Tuesday, October 30, 2012

Blasphemy Week: Ebola.

So I have to step it up. Although I usually rant on and on about how beautiful the world is, this is Halloween. I did just about the only thing I could think of that this blog has not done: Have a week full of things that disprove the existence of a loving God.

The keyword there is "loving." I'm OK with God or what have you being the bang-zoom that got the universe started. Nature, however, is a bloody, mangled, violent venture. One could argue that natural selection, which is pretty darn hard to disprove, ultimately makes a species 'better,' but that's still a lot of blood lost for one 'perfect' individual that will eventually die anyways - hardly 'loving' in any sense of the word. These are the things in nature that would make Saw sleep with his lights on asking "why?"

The squiggle that kills millions.

That said, onto our first monster of the week: Ebola haemorrhagic fever, AKA the Ebola virus. There are five species, each of which named more for its regional distribution than anything else.  All of them are rather nasty, although some are slightly nicer than others. The fatality rate can be up to 90% in an outbreak, and it is not a merciful death. The most common vectors are African fruit bats, but a fair amount of mammals, including humans, can pass it to people. If one person in an African village gets Ebola, that village is usually screwed.

This virus attacks everything. It starts as a general malaise, including fever, then escalates into a flu. Things quickly get worse with headaches, muscle and joint aches, diarrhea, sore throat, and stomach pain. Strangely enough, hiccups are also a symptom. Headaches indicate an attack on the central nervous system. Yeah, no part of the body is safe from this thing.
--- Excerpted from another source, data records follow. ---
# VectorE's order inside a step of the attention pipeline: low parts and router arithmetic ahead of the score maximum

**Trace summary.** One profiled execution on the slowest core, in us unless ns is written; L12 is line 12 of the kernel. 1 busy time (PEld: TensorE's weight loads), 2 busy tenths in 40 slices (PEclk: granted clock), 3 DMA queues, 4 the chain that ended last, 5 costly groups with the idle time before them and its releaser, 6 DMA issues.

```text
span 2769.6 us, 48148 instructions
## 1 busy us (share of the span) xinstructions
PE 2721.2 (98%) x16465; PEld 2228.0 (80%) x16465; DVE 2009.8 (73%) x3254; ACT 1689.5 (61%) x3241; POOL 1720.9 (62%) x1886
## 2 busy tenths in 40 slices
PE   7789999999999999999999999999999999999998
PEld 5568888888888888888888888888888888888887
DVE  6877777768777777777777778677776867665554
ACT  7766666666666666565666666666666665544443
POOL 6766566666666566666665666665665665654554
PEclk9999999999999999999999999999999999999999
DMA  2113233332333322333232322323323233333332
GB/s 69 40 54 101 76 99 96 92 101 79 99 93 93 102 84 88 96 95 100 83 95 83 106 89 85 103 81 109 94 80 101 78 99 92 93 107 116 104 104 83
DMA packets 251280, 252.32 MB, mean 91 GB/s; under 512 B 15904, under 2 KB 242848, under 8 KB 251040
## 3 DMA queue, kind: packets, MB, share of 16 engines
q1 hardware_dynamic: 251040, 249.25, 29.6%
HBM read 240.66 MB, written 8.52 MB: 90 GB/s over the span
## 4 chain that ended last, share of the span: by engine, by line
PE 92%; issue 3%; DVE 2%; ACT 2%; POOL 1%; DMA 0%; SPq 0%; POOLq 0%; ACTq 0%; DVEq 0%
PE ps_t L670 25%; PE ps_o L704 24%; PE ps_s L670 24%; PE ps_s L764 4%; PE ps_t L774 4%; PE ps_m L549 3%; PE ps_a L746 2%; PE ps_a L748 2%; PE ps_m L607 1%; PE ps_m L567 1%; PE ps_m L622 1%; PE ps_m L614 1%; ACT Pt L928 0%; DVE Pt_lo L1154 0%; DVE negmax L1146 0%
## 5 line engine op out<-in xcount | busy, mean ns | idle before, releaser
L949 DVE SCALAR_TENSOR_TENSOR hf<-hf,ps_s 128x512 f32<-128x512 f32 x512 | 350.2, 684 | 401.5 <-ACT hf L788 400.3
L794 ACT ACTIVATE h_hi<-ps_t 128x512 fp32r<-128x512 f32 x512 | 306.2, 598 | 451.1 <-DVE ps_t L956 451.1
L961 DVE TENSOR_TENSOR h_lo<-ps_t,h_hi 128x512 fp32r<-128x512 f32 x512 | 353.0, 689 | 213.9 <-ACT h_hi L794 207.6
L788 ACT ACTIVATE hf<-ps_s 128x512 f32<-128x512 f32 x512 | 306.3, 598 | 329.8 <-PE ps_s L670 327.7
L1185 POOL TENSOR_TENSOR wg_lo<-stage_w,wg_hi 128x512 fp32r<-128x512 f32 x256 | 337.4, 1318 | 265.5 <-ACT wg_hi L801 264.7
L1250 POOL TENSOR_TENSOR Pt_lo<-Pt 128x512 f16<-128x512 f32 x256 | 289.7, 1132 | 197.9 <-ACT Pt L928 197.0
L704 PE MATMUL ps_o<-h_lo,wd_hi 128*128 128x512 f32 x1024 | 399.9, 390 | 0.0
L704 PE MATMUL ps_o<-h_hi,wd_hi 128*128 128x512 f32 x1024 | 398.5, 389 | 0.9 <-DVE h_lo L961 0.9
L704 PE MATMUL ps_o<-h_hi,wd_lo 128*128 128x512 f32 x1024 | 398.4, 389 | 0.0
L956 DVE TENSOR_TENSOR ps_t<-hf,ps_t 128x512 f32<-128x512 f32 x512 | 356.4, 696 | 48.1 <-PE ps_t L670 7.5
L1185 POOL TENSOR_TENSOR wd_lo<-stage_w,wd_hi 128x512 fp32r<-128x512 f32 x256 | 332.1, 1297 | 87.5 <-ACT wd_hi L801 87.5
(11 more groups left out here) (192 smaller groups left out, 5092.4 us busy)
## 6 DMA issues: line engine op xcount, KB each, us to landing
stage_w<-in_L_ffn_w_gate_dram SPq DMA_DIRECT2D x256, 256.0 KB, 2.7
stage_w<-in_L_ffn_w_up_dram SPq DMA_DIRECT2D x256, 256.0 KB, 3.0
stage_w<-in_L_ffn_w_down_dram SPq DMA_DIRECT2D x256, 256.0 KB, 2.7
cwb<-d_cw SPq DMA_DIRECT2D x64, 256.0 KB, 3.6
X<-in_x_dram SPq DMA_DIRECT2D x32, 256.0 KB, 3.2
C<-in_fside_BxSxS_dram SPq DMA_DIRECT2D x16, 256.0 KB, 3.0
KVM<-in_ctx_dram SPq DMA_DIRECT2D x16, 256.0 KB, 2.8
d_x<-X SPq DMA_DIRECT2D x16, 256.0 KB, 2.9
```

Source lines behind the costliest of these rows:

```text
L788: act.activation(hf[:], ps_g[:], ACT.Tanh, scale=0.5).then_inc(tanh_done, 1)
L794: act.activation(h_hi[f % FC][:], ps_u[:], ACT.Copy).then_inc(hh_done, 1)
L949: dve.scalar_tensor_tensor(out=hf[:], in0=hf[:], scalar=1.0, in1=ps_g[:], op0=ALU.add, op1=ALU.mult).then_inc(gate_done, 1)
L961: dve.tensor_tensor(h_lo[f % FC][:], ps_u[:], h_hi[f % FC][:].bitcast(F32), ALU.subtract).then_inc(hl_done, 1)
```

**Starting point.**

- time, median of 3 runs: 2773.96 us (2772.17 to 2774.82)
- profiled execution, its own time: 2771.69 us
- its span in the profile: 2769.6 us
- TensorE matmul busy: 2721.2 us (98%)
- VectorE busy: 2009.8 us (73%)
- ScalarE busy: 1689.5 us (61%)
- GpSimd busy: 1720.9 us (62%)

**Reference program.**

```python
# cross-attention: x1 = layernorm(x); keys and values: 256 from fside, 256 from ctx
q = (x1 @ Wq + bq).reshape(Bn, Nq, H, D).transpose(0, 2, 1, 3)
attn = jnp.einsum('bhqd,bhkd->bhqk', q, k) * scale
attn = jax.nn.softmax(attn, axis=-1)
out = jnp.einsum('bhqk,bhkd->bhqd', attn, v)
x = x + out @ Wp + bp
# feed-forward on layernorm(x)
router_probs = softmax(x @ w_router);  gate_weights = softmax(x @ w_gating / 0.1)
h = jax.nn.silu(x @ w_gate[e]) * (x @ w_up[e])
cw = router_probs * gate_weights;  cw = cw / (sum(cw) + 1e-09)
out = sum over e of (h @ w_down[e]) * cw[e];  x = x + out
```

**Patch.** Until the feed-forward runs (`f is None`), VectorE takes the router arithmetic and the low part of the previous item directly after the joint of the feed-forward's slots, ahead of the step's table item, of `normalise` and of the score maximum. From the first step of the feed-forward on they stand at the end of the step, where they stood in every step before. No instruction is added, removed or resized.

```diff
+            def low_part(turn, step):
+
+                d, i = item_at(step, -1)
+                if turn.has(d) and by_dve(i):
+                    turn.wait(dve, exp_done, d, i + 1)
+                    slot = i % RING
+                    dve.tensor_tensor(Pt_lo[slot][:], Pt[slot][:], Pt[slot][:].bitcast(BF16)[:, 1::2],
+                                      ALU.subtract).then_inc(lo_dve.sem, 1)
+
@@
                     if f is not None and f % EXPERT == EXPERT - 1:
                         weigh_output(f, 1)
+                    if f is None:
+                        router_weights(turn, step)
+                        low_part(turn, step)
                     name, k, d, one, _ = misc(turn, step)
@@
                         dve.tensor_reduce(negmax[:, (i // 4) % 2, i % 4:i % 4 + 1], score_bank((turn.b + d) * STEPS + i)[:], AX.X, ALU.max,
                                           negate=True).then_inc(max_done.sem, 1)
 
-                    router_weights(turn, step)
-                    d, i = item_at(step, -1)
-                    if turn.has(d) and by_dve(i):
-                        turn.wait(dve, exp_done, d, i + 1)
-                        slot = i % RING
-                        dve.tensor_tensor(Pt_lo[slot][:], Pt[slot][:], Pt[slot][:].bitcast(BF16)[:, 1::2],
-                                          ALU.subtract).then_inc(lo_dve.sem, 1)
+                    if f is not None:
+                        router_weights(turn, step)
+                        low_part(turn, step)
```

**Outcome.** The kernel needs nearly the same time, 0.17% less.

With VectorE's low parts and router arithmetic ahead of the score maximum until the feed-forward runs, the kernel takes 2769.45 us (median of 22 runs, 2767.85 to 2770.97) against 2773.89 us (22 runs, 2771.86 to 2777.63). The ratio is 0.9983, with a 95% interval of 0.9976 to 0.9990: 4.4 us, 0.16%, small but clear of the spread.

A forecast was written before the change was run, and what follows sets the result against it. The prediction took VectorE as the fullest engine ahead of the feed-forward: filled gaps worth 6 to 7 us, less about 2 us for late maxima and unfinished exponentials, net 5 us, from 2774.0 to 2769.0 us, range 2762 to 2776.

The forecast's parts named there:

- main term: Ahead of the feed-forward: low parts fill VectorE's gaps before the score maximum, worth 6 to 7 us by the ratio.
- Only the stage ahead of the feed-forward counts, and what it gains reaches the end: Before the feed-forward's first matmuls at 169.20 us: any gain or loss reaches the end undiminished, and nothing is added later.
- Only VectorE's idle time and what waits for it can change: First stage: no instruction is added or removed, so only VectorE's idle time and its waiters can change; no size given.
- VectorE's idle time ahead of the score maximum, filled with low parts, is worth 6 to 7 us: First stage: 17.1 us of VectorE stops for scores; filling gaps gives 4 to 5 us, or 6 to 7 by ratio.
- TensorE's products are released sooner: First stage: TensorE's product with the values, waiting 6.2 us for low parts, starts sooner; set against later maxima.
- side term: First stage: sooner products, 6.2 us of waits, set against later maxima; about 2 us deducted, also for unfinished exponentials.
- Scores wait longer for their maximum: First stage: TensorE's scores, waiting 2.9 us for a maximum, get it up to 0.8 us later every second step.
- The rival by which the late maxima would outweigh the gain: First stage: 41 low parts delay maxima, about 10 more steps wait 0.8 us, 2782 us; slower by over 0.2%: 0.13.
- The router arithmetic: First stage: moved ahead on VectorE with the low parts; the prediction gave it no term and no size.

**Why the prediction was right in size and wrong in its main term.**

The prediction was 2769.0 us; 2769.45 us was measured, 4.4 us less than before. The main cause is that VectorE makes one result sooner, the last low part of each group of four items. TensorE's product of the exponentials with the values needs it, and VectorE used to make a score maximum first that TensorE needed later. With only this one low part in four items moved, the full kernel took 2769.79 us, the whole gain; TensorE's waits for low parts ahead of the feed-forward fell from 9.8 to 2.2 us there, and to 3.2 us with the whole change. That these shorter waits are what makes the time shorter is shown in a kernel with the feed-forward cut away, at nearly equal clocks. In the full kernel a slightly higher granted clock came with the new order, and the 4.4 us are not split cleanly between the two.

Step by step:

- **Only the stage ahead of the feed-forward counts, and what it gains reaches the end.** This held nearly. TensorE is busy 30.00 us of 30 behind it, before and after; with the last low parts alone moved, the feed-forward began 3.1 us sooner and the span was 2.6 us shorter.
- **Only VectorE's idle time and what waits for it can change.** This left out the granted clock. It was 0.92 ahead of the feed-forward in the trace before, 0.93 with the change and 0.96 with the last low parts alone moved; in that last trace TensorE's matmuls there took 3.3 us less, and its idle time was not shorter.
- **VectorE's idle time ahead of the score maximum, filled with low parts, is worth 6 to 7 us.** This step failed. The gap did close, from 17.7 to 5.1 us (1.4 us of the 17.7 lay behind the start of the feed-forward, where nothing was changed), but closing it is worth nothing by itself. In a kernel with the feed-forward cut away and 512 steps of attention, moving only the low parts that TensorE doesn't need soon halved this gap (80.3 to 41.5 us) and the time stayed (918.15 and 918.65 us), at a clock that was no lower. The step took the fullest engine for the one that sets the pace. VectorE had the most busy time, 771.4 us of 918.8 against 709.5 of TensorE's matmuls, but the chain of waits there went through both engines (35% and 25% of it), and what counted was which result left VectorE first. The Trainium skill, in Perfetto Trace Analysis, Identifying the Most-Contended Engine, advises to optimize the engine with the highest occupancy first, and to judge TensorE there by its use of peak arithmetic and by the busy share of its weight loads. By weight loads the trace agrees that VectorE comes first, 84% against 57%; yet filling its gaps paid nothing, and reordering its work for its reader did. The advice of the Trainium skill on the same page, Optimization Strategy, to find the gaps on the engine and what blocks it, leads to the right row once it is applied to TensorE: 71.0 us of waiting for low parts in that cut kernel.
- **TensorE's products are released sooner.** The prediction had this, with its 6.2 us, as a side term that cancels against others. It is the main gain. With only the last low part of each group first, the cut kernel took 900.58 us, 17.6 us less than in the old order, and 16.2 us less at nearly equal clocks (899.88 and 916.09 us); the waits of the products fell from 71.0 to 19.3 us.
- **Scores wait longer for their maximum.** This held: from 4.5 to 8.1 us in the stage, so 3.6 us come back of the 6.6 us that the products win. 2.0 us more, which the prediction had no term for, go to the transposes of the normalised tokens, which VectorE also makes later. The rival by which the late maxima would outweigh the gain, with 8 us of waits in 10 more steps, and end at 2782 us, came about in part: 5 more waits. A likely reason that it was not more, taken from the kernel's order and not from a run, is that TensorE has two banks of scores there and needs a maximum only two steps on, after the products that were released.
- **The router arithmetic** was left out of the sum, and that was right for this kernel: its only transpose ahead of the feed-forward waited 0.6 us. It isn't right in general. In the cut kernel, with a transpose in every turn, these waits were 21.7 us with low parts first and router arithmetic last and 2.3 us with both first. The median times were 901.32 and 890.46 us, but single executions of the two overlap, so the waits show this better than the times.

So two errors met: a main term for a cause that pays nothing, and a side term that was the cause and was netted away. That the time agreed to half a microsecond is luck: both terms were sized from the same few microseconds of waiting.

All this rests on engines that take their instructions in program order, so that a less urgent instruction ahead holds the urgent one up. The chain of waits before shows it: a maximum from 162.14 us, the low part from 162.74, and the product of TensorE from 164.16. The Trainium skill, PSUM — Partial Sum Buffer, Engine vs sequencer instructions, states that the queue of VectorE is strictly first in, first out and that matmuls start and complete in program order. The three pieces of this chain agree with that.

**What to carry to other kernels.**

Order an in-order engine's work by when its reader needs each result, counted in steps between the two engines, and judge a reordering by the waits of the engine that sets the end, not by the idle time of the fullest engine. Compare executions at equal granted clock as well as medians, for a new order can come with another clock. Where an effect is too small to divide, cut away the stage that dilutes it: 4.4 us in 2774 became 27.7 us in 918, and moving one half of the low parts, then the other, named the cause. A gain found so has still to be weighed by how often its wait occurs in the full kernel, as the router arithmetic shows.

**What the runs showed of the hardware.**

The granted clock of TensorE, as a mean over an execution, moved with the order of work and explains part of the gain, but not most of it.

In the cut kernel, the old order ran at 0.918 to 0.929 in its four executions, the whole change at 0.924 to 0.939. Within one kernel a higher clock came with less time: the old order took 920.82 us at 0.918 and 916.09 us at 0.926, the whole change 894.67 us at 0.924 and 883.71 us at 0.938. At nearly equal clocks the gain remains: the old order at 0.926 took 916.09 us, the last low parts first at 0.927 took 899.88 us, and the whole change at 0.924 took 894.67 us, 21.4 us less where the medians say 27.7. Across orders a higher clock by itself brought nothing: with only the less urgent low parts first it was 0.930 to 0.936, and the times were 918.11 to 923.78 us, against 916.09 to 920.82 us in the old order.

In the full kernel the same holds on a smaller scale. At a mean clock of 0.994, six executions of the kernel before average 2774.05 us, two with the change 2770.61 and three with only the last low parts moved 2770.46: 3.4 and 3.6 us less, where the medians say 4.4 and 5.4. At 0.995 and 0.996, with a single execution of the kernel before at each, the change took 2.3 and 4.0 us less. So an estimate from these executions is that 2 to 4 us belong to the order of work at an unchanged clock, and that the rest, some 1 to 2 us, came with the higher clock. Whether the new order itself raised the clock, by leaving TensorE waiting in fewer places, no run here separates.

You must be at least THAT covered to approach Ebola.

The word "haemorrhagic" should be enough to tell you that the mild flulike symptoms get even worse. Someone with Ebola bleeds from everywhere. Any place with a mucous membrane (most notably nose and nether regions) starts gushing with blood. Their body gets covered in bleeding rashes, effectively making them sweat blood. On the plus side, this allows the virus to replicate itself further; contact with bodily fluid from anybody with Ebola is enough to spread it.  Small wonder Ebola is treated as a Class A Bio-weapon- it makes people suffer.

The good news is, Ebola happens mostly in underdeveloped countries in Africa. It rarely crosses over into places with proper sanitation.  The people really have enough to deal with, including starvation, military control, malaria, and vicious animals that are commonly shown on nature programs. There is an amazing amount of trouble there already. If the meek were really blessed, why create a disease that makes one bleed from all orifices? Not the work of a loving deity, there.